Respondendo ao aumento do risco de ataque cibernético: concentre-se no básico

Um webcast do Instituto SANS sobre a escalada de ataques cibernéticos russos na Ucrânia apresentou algumas conclusões. A primeira: não entre em pânico. Muitas vezes, com problemas de segurança, pensamos no pior; podemos exagerar e piorar a situação. Em vez disso, concentre-se no básico. A segunda é que precisamos prestar mais atenção ao tráfego de rede.

Cuide primeiro dos princípios básicos de segurança

Ao revisar sua rede em busca de possíveis ameaças cibernéticas, não piore as coisas fazendo configurações incorretas que criarão mais problemas. Passe algum tempo no básico e em outros projetos nos quais você provavelmente deveria ter trabalhado antes.

Documentação e planejamento é o que você precisa fazer agora, não fazer alterações e ajustes de configuração. Desacelere e revise os planos em vez de fazer mudanças dramáticas. As alterações de configuração geralmente apresentam efeitos colaterais que fazem você pensar que um ataque de fontes externas está em andamento. Um site está off-line. Imediatamente pensamos em um ataque cibernético, mas a causa raiz geralmente são configurações incorretas do Serviço de Nome de Domínio (DNS) ou problemas de infraestrutura principal.

Aproveite o tempo para revisar e considerar os pontos de entrada direcionados. Aprenda as lições dos ataques de ransomware Maersk que começaram na Ucrânia. Revise quais pontos de entrada business-to-business vêm de links fracos. Revise todas as conexões de rede privada virtual (VPN) à sua rede e de onde elas vêm. Lembre-se, a segurança deles afeta a sua segurança. Adicione autenticação de dois fatores a essas conexões quando apropriado e considere se você precisa fazer ajustes temporários em quem se conecta à sua rede durante esse período.

Eu geralmente recomendo adiar a aplicação de patches até que saibamos quaisquer efeitos colaterais, mas dependendo do seu nível de risco, você pode testar as atualizações de forma acelerada e implantar mais cedo que o normal. Também recomendo revisar as vulnerabilidades comumente atacadas e garantir que você corrigiu sua rede para elas.

Por último, mas não menos importante, não se torne uma fonte de financiamento para os invasores. Certifique-se de que você pode se recuperar de um ataque de ransomware e não pague resgate aos invasores. Ter um backup off-line deve ser uma prioridade para garantir que você possa se recuperar em qualquer situação.

Monitore o tráfego de rede em busca de anomalias

A SANS recomendou que você revise quais recursos você possui para monitorar o tráfego de rede para ver quem pode estar dentro de sua rede. Especificamente, analise o NetFlow, um protocolo de rede comumente usado criado pela Cisco que coleta o tráfego de rede IP ativo conforme ele entra ou sai de uma interface. Ele rastreia o ponto de origem, destino, volume e caminhos na rede.
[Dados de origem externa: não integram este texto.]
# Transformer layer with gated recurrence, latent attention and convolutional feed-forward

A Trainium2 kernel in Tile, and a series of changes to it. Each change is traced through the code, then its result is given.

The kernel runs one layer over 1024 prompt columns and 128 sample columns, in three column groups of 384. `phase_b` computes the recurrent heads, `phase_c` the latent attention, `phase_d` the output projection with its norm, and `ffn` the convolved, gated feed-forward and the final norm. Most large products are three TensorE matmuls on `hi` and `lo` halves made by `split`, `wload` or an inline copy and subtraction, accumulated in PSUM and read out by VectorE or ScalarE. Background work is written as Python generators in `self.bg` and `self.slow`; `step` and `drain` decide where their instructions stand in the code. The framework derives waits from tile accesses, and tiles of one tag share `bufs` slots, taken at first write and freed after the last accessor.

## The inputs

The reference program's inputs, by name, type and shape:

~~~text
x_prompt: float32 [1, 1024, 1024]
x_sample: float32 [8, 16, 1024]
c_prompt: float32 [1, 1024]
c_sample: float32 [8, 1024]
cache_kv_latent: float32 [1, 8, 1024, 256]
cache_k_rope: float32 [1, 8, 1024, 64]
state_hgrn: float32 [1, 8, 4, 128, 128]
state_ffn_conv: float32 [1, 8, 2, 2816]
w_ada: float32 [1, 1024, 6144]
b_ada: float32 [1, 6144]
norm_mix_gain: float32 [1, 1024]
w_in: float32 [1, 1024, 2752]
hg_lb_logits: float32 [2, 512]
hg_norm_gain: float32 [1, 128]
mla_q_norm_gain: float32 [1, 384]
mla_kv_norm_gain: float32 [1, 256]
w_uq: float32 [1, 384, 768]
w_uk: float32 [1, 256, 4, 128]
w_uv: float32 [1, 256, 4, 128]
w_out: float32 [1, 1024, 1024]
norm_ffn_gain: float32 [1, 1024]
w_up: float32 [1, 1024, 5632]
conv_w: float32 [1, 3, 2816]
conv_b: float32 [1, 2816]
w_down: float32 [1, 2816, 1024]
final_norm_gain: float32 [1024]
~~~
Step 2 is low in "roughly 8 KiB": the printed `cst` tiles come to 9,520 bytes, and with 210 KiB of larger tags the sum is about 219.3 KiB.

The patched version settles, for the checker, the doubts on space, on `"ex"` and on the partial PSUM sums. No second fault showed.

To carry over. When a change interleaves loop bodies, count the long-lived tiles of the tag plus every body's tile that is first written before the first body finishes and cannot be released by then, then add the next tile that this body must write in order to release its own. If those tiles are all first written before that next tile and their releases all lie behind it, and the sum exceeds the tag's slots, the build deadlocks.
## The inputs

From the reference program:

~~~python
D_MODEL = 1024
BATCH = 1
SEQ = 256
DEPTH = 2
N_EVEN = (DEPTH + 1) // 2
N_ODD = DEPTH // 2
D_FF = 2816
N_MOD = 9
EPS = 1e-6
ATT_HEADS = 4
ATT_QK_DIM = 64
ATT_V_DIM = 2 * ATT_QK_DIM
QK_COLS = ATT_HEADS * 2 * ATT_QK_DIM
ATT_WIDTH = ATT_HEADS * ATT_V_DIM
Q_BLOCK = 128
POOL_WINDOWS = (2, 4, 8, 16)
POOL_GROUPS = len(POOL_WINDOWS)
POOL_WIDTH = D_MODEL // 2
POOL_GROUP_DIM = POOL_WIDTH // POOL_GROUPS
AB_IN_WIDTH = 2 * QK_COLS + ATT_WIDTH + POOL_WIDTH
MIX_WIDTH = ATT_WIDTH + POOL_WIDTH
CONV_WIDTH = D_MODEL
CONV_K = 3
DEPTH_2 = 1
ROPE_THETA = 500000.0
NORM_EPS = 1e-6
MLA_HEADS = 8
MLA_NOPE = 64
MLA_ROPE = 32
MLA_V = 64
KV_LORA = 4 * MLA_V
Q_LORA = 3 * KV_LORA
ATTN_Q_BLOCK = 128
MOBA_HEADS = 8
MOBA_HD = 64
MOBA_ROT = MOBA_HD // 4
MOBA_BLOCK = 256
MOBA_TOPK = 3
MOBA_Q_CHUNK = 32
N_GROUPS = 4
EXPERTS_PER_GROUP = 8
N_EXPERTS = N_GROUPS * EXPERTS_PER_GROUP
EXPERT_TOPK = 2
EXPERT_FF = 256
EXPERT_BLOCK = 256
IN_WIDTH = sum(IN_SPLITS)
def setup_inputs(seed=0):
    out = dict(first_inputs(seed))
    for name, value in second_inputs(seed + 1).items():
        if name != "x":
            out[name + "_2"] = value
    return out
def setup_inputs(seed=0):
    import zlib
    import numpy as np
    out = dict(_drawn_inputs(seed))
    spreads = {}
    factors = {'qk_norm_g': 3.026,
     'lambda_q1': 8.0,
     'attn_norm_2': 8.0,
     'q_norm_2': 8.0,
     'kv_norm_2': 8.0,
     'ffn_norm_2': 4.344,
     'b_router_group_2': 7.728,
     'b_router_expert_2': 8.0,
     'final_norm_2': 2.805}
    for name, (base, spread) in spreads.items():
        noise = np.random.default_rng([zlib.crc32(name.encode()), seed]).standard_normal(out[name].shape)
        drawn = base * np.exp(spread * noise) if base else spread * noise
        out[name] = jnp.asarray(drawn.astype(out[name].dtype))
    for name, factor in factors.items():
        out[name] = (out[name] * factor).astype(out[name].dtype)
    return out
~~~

Primeiro, observe seus dispositivos de borda, seus firewalls e outros dispositivos que controlam o fluxo de tráfego de rede que entra e sai de sua rede. Mesmo o firewall de uma pequena empresa provavelmente pode suportar esse nível de investigação. Comece retirando o manual do seu firewall e revise se você pode habilitar o registro do tráfego NetFlow. Não é suficiente habilitá-lo; você precisa registrá-lo para poder voltar e investigar o tráfego malicioso após o fato.

O NetFlow não é apenas tráfego malicioso. É também um meio de reduzir gargalos e otimizar a utilização da largura de banda. O tráfego NetFlow não pode ser usado apenas para uma única sessão; ele fornece mais informações quando é acumulado. Ativar a análise do NetFlow e armazená-la para que você possa revisar os padrões posteriormente é fundamental. Use recursos como o Splunk para armazenar e analisar melhor as informações que você recebe de sua rede. Você também pode usar o armazenamento em nuvem, como o Azure Sentinel, para armazenar e revisar as informações do NetFlow.

Outras opções para monitorar o tráfego de rede

Outras plataformas executam funções semelhantes e podem fornecer tanta ou mais informações do que o NetFlow. Para aqueles com uma licença do Microsoft 365 E5 ou um Microsoft Defender for Business (atualmente em visualização pública), o console da Advanced Threat Protection fornece informações semelhantes sobre a interação de eventos em suas estações de trabalho e servidores.

A aplicação de camadas no Defender for Cloud Applications também pode rastrear os fluxos por meio de SaaS e outras plataformas de nuvem. O Defender for Endpoint pode permitir que você revise o IP de origem, o IP de destino e a porta de origem e a porta de destino. Ele também expõe as informações do processo, bem como a URL da web envolvida na interação. Coloque recursos para entender qual é o seu tráfego de rede normal e os endereços IP externos nos quais você precisa confiar para fazer negócios.